Scan the listing below for the word "uniform" and copy every line that has it.
------
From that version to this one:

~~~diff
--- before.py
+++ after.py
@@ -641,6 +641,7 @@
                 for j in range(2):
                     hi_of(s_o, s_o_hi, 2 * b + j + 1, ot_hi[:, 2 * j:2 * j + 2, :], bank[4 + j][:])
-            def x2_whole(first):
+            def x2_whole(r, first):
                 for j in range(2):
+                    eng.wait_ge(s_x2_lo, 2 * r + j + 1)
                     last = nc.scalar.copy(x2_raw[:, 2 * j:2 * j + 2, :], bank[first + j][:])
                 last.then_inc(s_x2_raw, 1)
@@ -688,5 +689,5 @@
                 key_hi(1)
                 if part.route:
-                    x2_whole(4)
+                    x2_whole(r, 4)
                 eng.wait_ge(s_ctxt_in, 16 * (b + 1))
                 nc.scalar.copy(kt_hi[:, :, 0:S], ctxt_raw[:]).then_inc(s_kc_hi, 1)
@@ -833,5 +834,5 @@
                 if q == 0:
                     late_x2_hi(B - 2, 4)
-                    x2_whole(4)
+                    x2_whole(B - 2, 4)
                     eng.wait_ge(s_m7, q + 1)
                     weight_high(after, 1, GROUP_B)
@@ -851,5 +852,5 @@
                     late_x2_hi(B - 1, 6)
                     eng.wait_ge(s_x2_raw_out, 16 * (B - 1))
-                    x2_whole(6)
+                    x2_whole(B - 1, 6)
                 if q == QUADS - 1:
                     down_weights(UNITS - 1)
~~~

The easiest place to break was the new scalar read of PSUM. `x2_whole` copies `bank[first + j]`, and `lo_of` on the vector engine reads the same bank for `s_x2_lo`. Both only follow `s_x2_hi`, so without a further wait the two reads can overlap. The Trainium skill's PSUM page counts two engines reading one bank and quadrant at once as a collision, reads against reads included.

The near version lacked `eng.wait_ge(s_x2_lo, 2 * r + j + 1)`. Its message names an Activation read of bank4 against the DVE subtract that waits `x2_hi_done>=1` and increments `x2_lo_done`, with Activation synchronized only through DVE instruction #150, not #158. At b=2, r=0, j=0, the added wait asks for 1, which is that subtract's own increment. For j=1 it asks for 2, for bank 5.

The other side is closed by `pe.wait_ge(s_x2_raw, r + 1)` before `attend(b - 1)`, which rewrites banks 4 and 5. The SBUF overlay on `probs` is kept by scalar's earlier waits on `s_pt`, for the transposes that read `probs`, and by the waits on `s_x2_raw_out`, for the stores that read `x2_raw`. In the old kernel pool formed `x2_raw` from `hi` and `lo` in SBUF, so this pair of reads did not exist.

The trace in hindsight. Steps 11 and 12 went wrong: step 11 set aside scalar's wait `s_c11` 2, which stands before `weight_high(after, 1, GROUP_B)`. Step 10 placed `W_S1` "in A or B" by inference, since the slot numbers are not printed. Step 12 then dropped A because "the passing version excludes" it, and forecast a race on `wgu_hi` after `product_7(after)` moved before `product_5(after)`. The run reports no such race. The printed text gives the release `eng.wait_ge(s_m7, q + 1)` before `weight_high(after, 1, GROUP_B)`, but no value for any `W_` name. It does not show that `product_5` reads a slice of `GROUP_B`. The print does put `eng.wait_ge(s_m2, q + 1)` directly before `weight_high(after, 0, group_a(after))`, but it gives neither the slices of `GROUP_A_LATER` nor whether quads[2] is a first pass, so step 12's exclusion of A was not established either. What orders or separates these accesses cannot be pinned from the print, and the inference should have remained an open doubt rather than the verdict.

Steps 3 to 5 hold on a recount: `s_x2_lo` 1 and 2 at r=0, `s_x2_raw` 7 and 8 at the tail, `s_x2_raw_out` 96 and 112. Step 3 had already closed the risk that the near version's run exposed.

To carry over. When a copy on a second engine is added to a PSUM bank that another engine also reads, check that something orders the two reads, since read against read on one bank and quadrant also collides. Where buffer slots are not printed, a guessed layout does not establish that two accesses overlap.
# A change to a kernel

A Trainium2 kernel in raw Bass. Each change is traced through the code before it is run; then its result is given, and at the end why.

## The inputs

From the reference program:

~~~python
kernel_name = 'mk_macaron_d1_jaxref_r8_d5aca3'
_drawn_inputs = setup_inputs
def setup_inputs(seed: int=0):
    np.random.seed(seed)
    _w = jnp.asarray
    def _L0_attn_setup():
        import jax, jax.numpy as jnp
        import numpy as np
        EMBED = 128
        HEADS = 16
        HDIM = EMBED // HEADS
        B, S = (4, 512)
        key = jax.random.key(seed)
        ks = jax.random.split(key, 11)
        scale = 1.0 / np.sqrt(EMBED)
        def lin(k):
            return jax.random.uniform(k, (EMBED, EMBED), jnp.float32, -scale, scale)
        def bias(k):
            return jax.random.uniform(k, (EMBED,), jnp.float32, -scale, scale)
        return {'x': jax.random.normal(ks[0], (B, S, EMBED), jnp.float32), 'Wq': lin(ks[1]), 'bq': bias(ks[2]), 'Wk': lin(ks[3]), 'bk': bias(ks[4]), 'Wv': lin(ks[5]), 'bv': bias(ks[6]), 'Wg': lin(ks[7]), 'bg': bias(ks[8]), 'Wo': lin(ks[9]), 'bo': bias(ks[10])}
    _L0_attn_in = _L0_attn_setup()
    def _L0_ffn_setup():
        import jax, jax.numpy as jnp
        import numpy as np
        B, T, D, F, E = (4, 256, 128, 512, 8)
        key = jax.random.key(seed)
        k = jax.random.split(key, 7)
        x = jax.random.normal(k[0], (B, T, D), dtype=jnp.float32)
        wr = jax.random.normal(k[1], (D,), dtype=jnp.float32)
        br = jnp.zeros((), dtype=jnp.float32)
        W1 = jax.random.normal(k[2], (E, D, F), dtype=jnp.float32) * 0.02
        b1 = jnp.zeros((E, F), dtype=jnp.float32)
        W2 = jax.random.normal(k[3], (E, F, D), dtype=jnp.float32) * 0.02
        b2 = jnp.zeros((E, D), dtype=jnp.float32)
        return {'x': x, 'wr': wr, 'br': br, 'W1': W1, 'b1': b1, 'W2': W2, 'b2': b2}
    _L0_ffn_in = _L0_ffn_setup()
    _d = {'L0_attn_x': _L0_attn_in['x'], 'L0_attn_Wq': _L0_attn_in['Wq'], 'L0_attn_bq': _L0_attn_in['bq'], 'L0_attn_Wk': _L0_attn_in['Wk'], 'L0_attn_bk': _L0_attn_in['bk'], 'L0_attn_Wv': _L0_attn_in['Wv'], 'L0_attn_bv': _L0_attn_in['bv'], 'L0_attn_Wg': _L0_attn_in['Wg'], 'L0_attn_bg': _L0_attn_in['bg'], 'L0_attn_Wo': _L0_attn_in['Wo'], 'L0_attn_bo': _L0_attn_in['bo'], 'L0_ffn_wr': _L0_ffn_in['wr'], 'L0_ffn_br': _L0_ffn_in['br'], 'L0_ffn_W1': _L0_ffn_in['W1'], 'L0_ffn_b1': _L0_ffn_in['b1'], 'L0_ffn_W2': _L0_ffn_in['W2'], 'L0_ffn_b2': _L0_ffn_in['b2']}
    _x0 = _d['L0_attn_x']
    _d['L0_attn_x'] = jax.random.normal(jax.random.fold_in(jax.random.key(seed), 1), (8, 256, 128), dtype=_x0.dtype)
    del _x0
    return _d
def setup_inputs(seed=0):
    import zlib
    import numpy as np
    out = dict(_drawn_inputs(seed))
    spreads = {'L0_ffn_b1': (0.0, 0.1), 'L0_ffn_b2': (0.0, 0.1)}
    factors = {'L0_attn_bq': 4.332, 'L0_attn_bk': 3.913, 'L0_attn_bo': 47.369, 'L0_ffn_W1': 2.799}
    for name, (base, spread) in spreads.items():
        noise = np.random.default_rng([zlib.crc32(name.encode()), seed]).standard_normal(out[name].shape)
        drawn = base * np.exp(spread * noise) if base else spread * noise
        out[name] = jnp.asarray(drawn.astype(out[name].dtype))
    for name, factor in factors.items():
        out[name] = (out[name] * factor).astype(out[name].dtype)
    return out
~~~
------
Answer section =>
            return jax.random.uniform(k, (EMBED, EMBED), jnp.float32, -scale, scale)
            return jax.random.uniform(k, (EMBED,), jnp.float32, -scale, scale)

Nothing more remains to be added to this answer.